What we need to learn
With PHP – enough to handle simple requests; talk to backend datastore; how to parse XML with PHP, how to generate JSON, some basic javasccript, a JavaScript utility library like YUI or jquery.

parsing XML: simpleXML_load_file() – can load entire URL or local file.

Attributes on node show up as array. Namespace attributes call children of node, name namespace as argument.

Now know how to parse XML, can get lots of other stuff.
Context extraction service, Yahoo – doesn’t get enough attention. Post all text, gives you back four or five key terms – can then do an image search off them. Or match ads to webpages.

Can use get or post (curl) – usually too much for get.

PHP to JavaScript on initial page load: JSON_encode -> javascript.

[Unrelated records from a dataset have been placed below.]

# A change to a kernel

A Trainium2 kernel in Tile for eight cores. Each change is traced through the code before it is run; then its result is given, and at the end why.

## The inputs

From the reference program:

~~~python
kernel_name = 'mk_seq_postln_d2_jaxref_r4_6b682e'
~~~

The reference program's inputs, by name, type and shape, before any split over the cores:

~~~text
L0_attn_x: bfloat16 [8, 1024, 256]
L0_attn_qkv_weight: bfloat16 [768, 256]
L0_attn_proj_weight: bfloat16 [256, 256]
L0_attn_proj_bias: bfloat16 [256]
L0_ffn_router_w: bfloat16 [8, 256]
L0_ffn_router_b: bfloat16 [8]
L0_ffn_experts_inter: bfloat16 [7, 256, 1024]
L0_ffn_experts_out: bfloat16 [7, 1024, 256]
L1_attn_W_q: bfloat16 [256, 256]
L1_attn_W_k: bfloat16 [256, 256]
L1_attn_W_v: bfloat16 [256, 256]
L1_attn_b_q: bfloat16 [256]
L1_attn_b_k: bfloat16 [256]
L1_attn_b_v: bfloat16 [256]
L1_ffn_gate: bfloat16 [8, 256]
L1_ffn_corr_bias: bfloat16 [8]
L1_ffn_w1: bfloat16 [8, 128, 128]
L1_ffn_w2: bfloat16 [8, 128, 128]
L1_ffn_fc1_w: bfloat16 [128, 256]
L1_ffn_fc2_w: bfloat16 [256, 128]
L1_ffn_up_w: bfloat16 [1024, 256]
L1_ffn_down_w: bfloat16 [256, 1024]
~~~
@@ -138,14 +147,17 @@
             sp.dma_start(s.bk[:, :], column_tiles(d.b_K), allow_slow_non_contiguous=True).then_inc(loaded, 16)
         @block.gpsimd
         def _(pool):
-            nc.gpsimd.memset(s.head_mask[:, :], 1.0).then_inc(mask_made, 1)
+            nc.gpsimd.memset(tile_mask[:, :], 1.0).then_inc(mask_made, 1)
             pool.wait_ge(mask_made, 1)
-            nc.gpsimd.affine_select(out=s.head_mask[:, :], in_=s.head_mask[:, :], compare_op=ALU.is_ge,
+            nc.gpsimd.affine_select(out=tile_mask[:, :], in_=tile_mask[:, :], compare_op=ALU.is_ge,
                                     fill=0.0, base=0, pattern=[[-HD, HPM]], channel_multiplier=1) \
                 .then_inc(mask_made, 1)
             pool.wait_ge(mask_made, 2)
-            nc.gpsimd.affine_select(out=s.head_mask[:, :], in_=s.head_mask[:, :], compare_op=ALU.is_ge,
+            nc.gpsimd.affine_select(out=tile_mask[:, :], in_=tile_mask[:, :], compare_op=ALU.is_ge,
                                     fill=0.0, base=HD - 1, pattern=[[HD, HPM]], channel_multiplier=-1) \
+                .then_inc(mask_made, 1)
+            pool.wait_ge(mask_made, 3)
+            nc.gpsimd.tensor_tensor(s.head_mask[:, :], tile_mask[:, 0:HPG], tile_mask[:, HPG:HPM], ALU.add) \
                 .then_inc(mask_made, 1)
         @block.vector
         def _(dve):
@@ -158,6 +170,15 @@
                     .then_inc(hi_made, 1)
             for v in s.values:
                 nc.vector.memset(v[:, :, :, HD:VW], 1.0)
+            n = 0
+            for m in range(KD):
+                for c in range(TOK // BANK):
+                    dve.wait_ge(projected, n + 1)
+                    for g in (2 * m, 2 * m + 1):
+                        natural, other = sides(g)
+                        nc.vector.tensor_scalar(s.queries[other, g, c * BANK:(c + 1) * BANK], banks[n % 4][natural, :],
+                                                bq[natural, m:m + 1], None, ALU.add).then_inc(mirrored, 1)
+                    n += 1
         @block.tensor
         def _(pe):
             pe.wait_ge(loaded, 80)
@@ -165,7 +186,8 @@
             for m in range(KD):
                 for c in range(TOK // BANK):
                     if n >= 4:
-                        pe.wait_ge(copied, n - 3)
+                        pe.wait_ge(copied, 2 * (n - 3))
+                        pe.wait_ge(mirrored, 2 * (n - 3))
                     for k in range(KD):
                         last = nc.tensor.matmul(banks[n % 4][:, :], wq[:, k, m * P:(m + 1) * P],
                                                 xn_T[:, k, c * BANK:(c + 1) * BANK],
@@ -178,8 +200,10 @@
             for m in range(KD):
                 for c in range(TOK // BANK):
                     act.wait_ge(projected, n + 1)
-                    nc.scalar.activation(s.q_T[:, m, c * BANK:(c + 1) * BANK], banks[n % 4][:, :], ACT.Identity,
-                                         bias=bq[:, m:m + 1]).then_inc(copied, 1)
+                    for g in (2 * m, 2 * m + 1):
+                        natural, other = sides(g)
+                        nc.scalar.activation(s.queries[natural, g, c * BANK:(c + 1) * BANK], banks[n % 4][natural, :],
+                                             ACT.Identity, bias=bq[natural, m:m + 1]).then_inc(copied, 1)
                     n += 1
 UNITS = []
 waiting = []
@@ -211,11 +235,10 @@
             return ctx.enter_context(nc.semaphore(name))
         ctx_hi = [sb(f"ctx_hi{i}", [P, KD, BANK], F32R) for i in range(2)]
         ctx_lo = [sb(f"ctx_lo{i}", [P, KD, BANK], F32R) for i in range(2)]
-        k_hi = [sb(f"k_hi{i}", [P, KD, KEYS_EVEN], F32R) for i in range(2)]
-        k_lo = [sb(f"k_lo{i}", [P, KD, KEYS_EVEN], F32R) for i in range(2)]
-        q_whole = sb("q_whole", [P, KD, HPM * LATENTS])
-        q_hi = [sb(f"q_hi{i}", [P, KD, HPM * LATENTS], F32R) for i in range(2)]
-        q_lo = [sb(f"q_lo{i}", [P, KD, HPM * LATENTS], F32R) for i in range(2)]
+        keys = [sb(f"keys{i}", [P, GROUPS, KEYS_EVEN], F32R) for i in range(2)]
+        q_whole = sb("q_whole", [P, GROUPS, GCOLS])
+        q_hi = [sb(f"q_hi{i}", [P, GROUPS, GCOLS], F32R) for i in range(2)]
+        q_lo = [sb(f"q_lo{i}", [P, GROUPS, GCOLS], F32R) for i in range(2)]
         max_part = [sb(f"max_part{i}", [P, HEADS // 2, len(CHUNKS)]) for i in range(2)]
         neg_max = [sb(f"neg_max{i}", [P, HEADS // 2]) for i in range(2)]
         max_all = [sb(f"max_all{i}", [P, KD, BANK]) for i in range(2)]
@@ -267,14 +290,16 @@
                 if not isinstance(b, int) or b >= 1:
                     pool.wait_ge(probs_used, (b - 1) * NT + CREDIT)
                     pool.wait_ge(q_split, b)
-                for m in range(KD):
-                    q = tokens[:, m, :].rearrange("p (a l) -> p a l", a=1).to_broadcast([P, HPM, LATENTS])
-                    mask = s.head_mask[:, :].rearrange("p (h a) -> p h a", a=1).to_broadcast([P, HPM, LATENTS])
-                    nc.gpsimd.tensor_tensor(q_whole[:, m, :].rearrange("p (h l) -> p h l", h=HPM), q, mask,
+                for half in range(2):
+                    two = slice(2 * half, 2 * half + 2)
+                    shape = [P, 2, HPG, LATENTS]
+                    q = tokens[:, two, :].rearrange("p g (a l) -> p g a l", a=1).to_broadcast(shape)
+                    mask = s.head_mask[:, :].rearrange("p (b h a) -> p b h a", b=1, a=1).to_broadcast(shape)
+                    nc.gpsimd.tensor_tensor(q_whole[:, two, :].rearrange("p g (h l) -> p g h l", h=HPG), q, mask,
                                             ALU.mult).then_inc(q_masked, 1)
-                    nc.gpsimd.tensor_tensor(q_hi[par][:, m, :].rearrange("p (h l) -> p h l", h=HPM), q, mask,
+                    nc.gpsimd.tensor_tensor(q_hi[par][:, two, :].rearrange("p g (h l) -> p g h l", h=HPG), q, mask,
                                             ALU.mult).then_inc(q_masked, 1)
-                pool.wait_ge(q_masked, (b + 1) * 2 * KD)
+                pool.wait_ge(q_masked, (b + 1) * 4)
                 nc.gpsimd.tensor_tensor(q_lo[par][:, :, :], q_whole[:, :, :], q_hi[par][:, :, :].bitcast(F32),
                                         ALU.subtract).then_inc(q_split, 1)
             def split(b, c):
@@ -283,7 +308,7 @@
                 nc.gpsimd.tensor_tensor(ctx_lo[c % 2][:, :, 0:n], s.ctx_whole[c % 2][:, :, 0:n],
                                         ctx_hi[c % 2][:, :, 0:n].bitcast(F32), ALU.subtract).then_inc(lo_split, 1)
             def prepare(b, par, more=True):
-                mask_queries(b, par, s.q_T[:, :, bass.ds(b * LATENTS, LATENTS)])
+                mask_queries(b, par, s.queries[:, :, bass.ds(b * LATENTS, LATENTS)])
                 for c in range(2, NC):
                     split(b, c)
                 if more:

Javascript to PHP (and back)
If you can figure out these six lines of code, you can write anything in the world. How every modern web application works.
Server-side php, client-side javascript.

‘There’s nothing to building web applications, you just have to break everything down into small enough chunks that it all becomes trivial’.

AJAX in 30 seconds.
Inline comments in code would help for people reading it without hearing the talk at the same time.

JavaScript libraries to the rescue
load maps API, create container (div) for the map, then fill it.

Form – on submit call return updateMap(); with new location.

YGeoRSS – if have GeoRSS file… can point to it.

GeoPlanet – assigns a WOE ID to a place. Locations are more than just a lat long – carry way more information. Basically gives you a foreign key. YQL is starting to make the web a giant database. Can make joins across APIs – woeid works as fk.

YQL – ‘combines all the APIs on the web into a single API’.

Add a cache – nice to YQL, and also good for demos etc. Copy and paste cache function from his slides – does a local cache on URL. Hashed with md5. Using PHP streams – #defn. Adding a cache speeds up developing when hacking (esp as won’t be waiting for the wifi). [This is a pretty damn good tip cos it’s really useful and not immediately obvious.]

XPath on URL using PHP’s OAuth extension

SearchMonkey – social engineering people into caring about semantic data on the web. For non-geeks, search plug-in mechanism that will spruce up search results page. Encourages people to add semantic data so their search result is as sexy as their competitors – so goal is that people will start adding semantic data.

‘If you’re doing web stuff, and don’t know about microformats, and your resume doesn’t have hResume, you’re not getting a job with Yahoo.’

Question: how are microformats different to RDFa?
Answer: there are different types of microformats – some very specific ones, eg hResume, hCal. RDFa – adding arbitrary tags to page. even if no specific way to describe your data. But there’s a standard set of mark-ups for a resume so can use that. if your data doesn’t match anything at microfomats.org then use RDFa or erdf (?).